Wednesday, January 01, 2020

Just when you thought you'd heard the last about brexit

Not that any of my readers would be deluded enough to think that this is going to go away any time soon, just because Johnson wants to pretend it will.

Brexit, in some form or other, is going to start actually happening at the end of the month. I'd call it a grotesque act of self-harm but of course a lot of those who are going to suffer will be those who have opposed it at every turn. In fact it is not so much self-harm as intergenerational conflict. 


Here is the horrific split of voting preference versus age in the 2019 general election:




Now I know what you're thinking, old people have always tended to vote tory. True to a small extent, nothing like what has happened recently. Here is the longer set of results from 1992 onwards:




The blue lines do trend modestly up to the right, and red ones down but it was only since the brexit referendum that age became such a sharp dividing line, with roughly a 3:1 split of old voters voting one way and 3:1 split of young voting the other in the recent election.

What we have now is nothing short of an ideological war being waged on the young by the old. Having had all the opportunities and benefits of EU membership for most of their adult lives, they are denying this to their own children and grandchildren based on their anti-EU obsession. This isn't just an accidental consequence of not thinking about things, when specifically asked about the possibility of family members losing jobs due to brexit, a majority of brexit voting pensioners actually said they didn't care, they wanted their precious brexit anyway.

And let's not forget that there are about 2.5 million voters who have never been allowed to vote on brexit because they were under-18 at the time. Well over a million brexit voters are already dead (that's just simple demographics) and yet their views are literally held in higher esteem than real live people who are going to suffer the consequences for decades to come. Even if not a single person had changed their mind (and I'd agree not many have) then we would have had a majority for remain for the past year. That pretty much agrees with all opinion polls now for the past year and more, not to mention the election result itself where the tories (and brexit party) totalled about 45% of the vote versus the 55% from parties who wanted at least another referendum on the details if not outright opposition. Nevertheless, that's the way our system "works" and the tories have the power to do whatever they want for the foreseeable future. They, and those who voted for them, own the consequences in their entirety, especially after they've spent the past few years yelling that they know exactly what they voted for. A bit odd that they never managed to agree what that exactly was (beyond a few trivial slogans), but never mind. I'll not bother predicting because there is not yet any clear picture of what they want to achieve.

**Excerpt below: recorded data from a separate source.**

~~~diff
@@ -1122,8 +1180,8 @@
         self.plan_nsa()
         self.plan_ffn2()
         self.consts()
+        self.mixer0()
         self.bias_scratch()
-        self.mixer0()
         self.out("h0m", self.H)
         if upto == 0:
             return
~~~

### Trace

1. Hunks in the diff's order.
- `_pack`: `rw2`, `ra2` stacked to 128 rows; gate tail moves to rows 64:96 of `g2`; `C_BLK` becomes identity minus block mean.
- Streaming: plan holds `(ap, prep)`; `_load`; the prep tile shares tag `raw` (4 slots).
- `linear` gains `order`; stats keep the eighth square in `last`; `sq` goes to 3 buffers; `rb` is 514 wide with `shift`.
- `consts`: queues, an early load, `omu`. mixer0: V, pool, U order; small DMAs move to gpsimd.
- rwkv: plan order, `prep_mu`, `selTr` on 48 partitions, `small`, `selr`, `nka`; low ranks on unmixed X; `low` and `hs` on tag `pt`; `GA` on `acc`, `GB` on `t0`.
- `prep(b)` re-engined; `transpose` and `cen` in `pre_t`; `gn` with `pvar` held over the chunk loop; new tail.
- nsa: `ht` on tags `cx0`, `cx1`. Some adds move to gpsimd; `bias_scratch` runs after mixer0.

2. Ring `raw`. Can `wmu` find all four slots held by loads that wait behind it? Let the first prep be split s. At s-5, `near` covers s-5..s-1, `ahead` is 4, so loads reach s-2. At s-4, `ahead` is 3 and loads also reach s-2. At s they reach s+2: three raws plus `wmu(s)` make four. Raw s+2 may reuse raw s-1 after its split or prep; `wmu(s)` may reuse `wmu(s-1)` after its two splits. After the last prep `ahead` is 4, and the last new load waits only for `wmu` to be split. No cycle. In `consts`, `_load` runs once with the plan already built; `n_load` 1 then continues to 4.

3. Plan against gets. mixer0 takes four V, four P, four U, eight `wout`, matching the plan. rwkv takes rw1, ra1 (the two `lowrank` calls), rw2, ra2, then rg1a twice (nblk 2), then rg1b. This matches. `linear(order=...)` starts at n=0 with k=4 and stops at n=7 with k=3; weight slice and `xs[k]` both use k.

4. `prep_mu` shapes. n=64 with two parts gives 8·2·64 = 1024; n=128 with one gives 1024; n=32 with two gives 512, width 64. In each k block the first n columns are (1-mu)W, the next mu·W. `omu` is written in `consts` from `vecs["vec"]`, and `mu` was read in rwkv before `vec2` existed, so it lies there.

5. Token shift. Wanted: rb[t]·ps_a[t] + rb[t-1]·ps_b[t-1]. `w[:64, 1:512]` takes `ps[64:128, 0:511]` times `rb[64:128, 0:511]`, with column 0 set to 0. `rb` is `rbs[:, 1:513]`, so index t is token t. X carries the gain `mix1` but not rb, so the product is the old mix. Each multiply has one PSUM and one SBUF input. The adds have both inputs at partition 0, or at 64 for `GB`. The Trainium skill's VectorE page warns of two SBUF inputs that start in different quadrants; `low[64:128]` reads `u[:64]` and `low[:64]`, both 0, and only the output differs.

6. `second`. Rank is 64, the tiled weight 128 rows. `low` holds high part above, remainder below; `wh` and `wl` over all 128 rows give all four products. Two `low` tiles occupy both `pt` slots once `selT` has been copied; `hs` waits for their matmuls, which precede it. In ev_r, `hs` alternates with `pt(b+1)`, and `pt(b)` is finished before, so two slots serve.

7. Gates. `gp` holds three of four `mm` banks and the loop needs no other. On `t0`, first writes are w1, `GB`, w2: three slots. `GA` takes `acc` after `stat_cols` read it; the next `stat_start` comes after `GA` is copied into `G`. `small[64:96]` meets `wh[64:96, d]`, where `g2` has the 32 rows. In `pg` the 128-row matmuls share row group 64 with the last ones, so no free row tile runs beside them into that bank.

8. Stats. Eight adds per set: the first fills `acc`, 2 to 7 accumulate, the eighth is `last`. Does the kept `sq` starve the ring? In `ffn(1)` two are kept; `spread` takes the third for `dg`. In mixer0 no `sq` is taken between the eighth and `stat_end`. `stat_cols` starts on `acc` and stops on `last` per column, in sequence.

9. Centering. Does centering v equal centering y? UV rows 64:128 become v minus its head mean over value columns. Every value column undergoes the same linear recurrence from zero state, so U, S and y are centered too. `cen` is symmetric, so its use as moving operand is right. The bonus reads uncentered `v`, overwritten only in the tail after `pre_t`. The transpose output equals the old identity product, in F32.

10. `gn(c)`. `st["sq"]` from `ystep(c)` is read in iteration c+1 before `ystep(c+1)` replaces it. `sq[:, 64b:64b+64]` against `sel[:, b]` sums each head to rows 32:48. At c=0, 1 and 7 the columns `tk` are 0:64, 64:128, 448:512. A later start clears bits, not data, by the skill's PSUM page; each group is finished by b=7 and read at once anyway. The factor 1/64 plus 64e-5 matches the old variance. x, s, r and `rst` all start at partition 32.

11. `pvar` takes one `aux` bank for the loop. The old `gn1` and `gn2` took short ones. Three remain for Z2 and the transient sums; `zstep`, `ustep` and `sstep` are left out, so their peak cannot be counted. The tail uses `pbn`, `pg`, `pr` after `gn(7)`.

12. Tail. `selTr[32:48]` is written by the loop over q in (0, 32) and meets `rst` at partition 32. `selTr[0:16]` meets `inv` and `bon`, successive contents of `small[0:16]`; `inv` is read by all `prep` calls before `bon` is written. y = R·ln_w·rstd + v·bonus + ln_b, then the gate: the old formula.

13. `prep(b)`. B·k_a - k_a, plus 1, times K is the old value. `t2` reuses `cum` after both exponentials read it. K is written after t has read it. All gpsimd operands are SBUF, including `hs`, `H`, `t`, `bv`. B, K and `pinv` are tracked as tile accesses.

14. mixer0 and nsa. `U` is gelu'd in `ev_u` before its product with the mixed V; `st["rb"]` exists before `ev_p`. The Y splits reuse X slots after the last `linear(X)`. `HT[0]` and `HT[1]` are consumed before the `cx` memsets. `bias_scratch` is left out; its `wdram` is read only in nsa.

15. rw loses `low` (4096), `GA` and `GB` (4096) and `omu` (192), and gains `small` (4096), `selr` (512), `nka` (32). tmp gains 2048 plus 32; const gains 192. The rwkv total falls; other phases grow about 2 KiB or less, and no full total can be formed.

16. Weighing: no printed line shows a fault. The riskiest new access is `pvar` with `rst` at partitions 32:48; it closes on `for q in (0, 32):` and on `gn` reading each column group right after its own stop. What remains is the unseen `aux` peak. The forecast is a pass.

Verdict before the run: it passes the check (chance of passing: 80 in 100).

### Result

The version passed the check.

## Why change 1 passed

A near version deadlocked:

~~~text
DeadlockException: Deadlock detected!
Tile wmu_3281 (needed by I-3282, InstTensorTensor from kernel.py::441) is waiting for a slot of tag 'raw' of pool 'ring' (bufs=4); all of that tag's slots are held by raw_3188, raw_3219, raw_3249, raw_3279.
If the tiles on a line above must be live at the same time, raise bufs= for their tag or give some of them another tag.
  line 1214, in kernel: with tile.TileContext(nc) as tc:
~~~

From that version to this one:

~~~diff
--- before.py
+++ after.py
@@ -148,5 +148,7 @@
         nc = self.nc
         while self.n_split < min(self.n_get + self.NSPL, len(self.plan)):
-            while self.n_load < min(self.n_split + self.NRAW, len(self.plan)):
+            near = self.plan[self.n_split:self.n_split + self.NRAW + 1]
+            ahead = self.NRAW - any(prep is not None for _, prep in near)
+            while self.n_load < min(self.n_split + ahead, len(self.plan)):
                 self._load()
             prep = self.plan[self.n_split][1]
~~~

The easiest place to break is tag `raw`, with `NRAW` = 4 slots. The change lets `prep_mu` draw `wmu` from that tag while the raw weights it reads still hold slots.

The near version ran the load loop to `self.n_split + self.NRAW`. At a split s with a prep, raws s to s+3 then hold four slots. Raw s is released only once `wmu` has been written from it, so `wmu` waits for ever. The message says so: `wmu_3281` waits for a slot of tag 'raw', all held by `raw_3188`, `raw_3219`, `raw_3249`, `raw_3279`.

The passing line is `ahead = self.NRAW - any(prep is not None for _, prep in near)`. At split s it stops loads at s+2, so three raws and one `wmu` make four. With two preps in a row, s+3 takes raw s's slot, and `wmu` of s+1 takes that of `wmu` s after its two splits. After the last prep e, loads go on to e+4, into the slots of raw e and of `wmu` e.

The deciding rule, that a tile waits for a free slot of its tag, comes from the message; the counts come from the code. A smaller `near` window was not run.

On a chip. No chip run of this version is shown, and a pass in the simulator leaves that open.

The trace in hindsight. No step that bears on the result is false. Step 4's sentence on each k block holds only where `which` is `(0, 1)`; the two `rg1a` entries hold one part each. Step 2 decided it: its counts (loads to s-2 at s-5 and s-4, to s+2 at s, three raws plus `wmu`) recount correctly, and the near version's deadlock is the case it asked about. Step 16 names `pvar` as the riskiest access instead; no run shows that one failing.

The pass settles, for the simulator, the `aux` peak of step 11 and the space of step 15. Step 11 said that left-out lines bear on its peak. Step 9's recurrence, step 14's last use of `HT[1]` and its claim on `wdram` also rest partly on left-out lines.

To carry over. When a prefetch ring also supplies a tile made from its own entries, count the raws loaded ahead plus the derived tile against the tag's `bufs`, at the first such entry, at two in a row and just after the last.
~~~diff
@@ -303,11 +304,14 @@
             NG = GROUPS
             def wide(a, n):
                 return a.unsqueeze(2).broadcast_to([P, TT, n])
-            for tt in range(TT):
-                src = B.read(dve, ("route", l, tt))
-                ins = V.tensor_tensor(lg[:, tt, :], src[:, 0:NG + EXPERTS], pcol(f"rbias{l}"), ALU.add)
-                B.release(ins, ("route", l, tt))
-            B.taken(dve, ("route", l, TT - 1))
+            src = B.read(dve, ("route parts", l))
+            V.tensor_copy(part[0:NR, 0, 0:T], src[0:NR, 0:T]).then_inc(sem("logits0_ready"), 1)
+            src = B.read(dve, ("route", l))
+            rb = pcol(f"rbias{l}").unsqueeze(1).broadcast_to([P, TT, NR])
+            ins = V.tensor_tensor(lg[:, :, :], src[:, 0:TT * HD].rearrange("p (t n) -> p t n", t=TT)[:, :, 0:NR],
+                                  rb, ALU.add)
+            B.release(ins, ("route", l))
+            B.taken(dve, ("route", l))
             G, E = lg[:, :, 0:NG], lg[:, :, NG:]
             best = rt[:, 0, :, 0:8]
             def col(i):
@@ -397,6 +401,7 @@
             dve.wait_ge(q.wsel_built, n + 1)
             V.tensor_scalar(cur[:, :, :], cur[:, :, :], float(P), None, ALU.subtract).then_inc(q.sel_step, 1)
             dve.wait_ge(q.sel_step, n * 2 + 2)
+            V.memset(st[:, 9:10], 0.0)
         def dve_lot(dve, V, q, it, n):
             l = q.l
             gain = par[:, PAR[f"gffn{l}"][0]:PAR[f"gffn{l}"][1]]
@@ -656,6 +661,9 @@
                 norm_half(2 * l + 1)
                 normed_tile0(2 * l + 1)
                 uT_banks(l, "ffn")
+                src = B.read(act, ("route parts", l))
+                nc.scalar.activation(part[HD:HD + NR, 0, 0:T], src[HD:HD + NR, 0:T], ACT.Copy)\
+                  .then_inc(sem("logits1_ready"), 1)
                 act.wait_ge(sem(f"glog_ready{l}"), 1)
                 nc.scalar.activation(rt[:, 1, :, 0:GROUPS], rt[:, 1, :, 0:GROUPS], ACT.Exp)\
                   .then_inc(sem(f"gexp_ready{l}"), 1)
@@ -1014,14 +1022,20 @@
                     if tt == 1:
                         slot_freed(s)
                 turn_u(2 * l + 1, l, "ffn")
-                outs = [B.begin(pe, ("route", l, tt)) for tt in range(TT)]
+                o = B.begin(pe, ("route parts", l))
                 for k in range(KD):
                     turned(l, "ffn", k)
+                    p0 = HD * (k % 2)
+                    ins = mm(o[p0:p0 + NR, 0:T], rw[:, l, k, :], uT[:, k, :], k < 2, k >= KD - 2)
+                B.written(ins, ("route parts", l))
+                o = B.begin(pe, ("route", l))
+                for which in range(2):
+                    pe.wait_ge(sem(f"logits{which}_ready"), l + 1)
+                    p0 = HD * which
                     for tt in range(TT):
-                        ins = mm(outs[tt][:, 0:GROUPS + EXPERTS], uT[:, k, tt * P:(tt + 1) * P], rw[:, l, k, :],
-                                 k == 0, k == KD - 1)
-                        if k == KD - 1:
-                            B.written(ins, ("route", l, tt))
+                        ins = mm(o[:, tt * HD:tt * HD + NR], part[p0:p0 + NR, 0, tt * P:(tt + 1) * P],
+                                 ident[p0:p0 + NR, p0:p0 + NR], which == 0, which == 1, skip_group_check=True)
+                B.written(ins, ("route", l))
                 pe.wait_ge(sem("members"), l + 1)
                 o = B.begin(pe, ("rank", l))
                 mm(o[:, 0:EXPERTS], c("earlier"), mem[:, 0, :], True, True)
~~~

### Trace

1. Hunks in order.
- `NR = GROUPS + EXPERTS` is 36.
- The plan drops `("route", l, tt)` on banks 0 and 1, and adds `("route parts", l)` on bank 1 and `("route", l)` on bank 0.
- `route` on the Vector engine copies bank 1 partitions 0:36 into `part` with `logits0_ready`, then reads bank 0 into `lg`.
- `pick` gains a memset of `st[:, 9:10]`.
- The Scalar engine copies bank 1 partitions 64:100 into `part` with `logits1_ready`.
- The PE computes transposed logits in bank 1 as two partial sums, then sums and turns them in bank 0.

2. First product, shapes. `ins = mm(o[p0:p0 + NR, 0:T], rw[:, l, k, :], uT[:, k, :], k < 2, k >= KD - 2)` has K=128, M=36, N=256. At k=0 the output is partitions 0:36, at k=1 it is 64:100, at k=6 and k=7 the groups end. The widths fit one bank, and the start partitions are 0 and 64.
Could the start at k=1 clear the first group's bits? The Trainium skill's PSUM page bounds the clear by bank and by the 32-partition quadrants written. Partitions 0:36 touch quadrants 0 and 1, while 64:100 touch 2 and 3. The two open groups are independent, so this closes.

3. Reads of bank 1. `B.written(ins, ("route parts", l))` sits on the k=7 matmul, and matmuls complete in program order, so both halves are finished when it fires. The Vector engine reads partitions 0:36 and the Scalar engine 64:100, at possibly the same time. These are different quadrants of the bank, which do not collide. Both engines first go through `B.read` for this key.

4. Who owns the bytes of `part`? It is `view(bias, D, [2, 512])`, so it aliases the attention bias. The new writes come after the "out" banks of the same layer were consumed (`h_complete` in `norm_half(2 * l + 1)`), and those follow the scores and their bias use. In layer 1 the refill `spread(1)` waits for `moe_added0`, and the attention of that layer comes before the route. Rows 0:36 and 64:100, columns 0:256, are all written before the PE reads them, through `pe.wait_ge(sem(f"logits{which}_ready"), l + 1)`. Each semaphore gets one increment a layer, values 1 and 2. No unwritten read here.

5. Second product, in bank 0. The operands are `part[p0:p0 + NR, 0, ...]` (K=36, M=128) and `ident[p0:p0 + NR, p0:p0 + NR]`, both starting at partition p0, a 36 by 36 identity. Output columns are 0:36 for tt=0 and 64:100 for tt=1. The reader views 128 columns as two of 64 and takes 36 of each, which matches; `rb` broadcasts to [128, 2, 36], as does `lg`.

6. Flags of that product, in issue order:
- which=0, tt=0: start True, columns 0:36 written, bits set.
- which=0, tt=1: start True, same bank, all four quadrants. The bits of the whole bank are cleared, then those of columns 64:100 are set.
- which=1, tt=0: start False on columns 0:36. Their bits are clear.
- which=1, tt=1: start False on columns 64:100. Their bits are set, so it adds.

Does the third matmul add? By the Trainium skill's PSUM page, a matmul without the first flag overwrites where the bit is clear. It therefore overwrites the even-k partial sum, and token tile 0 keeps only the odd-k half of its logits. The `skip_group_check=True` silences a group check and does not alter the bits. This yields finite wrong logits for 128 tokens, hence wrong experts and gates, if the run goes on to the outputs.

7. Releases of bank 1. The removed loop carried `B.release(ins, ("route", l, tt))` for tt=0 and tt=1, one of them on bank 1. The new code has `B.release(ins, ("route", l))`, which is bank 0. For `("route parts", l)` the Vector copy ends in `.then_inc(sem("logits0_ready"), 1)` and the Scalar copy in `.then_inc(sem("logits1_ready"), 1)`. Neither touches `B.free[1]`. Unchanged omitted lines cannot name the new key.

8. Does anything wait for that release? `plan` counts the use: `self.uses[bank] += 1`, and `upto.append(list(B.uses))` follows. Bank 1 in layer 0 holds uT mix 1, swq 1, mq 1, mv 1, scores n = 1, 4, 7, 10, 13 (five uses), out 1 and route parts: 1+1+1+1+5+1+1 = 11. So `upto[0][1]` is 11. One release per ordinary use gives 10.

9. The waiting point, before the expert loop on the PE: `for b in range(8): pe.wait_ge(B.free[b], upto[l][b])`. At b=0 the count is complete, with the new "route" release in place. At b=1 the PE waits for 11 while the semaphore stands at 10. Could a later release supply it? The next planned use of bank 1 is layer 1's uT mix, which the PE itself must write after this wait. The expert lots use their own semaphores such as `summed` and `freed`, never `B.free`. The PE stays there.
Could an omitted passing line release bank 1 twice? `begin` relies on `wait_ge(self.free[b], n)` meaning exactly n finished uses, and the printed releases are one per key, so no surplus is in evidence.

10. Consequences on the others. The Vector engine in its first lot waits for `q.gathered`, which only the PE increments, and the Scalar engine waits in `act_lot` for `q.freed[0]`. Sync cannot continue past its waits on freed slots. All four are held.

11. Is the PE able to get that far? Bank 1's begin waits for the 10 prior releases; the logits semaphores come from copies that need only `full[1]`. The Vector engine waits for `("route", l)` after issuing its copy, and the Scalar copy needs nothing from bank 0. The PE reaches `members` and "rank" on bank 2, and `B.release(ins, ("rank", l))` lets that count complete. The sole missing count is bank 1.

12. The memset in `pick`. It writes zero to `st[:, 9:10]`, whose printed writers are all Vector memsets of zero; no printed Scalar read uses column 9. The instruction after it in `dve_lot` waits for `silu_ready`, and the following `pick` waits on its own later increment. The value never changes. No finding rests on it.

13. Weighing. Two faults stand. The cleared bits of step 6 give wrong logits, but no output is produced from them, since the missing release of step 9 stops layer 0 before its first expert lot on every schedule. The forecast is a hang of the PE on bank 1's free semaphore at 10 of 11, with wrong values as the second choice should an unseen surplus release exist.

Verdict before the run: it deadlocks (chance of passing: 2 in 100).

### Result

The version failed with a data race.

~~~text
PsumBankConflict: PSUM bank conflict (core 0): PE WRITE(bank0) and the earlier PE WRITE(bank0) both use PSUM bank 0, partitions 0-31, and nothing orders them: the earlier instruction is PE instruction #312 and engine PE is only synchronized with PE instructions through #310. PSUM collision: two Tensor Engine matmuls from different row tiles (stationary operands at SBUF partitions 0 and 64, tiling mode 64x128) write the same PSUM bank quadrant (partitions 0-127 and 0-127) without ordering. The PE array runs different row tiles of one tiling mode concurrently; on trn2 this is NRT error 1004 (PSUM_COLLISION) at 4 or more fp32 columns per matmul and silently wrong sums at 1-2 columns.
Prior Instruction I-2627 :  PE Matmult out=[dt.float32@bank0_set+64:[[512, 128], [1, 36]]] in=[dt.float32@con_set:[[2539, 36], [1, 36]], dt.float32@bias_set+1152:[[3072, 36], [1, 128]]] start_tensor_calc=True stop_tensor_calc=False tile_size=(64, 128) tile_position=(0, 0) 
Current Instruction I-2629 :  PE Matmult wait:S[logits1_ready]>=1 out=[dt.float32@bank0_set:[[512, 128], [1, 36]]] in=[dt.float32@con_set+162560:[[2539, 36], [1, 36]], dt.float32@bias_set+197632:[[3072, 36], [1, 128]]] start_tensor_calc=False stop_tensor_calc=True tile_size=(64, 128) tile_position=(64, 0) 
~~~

Remember the heady days of 2016 when the brexiters told us that we held all the cards and our negotiation with the EU would be the easiest trade deal in history? Now there is no more talk of sunlit uplands, brexit is at best presented as a tedious, costly and difficult task we need to try to get through before the tories can start to undo the damage caused by whoever it was that happened to be pretending to govern the country over the past decade (don't anyone tell Johnson who was in the cabinet over the past few years....). In fact it's such a good idea that the govt is banning any mention of it from February, even though the fun will barely have started at that point.

5 comments:

William M. Connolley said...

And a happy new year to you and J.

James Annan said...

Chance would be a fine thing.

“Life! Don’t talk to me about life.”

HNY to you too. I look forward to more interesting comments in the future :-)

Mark said...

What we have now is nothing short of an ideological war being waged on the young by many of the old.

James Annan said...

Yes of course you're right. Even at the extreme right hand end, the tory vote is only 60% or so of the total and labour almost 20% (and there are other parties too...). In fact I know a bunch of older people locally who are horrified at what is going on. I also understand that the correlation with education is even stronger than it is with age though given these graphs that's hard to believe.

crandles said...

>"A bit odd that they never managed to agree what that exactly was (beyond a few trivial slogans)"

It seems to me this is up there with supplying weapons & help to Lybyan rebels. When they wanted weapons and help all the rebels groups would happily say they wanted Gadaffi gone and afterwards they would be all in favour of giving up weapons and supporting democracy. After Gadaffi was gone and it was time to give up the weapons, it was a great surprise (NOT) to see the groups suddenly getting differing views on what should happen.

It may not be wise for me to be saying brexit appears to have similar traits to people who firmly believe in brexit but disparate groups having more than 50% does not necessarily make a good majority.

The obvious necessity for something like a single transferable vote between different version of brexit and the more united remain camp (48% before any difficulties with doing it emerged) not happening seems to me to be an obvious travesty of lack of due process.

(This is in addition to the electorate close to the time it happens being the more appropriate electorate as you covered.)